Отсидев с Ромкой пару уроков, вертлявая Катька впервые в жизни оробела и смутилась – он смотрел на ее неуемность и говорливость со смиренной доброжелательной улыбкой, без тени осуждения или недовольства, лишь добротой глаз как бы корил: «Не будем мешать учителю?» Катьку проняло, она притихла, учителя так и не слушала, смущенно косилась на Ромку, стараясь лишний раз увидеть ласковость и кротость в его прозрачных глазах.

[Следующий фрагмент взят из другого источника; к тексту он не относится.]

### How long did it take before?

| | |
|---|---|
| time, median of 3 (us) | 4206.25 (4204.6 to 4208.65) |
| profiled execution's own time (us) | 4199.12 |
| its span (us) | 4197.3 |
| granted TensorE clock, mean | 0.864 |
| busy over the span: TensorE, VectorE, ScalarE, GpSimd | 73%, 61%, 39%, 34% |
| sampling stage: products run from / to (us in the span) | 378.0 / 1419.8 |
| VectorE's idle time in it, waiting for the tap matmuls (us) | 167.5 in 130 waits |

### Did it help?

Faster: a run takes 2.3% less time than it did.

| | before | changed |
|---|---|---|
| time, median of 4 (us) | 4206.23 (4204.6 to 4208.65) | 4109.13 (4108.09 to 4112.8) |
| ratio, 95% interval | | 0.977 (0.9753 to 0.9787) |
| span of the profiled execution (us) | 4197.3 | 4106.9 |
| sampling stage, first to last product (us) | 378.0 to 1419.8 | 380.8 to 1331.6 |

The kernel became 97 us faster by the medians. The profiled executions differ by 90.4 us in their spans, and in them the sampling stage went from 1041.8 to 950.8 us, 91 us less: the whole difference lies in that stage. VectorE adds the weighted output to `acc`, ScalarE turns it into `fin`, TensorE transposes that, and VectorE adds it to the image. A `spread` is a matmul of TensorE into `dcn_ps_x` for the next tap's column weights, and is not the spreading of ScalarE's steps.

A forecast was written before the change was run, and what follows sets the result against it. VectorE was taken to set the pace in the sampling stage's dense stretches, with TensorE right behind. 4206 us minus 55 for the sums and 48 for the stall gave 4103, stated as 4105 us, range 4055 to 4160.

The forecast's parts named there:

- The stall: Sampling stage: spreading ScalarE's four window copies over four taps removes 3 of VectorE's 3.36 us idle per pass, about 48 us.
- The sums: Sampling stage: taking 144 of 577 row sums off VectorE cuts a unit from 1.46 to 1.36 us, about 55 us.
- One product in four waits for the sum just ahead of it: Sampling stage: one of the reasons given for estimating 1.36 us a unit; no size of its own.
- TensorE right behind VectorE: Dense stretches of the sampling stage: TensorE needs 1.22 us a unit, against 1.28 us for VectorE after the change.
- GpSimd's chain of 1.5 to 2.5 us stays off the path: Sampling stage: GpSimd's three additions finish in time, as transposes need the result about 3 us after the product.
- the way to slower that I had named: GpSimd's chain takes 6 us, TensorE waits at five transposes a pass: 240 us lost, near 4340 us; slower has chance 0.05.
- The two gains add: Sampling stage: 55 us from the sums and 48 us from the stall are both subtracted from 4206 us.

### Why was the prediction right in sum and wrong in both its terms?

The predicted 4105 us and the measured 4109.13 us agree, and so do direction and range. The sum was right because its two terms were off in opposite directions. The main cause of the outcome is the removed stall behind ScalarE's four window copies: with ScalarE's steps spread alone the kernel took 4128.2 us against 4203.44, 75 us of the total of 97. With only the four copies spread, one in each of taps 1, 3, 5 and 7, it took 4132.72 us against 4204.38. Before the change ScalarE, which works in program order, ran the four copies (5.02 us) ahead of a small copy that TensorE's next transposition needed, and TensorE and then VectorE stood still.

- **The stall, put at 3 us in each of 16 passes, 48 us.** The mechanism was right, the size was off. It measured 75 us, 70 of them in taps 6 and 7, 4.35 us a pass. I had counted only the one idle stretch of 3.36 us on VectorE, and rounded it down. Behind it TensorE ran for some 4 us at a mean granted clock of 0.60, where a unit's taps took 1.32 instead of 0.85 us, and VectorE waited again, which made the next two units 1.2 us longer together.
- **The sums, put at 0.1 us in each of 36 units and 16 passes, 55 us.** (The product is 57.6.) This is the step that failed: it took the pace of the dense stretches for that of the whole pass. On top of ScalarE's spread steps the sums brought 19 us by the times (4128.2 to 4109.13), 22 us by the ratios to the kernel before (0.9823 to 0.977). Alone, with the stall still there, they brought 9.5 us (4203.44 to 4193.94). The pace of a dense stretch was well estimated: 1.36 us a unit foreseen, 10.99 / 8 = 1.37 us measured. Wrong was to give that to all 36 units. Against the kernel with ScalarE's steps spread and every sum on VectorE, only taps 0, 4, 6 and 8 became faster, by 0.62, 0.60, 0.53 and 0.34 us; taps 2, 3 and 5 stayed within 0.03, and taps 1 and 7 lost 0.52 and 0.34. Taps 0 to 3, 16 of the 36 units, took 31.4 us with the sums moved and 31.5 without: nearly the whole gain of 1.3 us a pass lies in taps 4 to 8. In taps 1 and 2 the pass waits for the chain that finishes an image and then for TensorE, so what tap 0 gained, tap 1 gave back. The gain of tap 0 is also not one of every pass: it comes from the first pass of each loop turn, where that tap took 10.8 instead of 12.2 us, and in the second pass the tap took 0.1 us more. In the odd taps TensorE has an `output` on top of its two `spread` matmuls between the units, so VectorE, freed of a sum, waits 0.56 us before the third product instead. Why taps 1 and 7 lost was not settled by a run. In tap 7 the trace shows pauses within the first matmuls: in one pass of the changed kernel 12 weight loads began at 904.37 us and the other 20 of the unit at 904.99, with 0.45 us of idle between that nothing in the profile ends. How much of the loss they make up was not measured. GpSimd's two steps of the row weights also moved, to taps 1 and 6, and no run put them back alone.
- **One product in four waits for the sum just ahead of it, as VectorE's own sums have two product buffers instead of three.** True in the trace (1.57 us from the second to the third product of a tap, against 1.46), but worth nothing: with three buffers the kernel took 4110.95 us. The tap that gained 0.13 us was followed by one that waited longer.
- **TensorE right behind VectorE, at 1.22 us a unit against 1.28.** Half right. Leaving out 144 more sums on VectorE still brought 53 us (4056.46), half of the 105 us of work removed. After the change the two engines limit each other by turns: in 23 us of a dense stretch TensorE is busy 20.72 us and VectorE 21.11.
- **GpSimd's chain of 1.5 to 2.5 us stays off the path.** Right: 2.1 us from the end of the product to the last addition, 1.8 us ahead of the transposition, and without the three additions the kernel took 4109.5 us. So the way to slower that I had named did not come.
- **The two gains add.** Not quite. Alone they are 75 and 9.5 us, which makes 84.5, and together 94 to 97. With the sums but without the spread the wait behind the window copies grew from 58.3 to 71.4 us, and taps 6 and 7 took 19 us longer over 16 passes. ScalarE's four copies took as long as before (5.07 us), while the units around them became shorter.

– Я смотрю – что такое? – не дошла до своих, раньше села, – сказал подошедший дядя Валера, вырвав Катерину из воспоминаний, – думаю, пойду, посмотрю, все ли в порядке.

– Это Ромка Ипатов.

– Знаю. Я на камне выбивал.

– Почему он умер?

– Туберкулез.

– Кошмар.

– Поздно хватился, не поборешься уже. В последние недели совсем дух из него вышел, ослабел душой, даже водку купил.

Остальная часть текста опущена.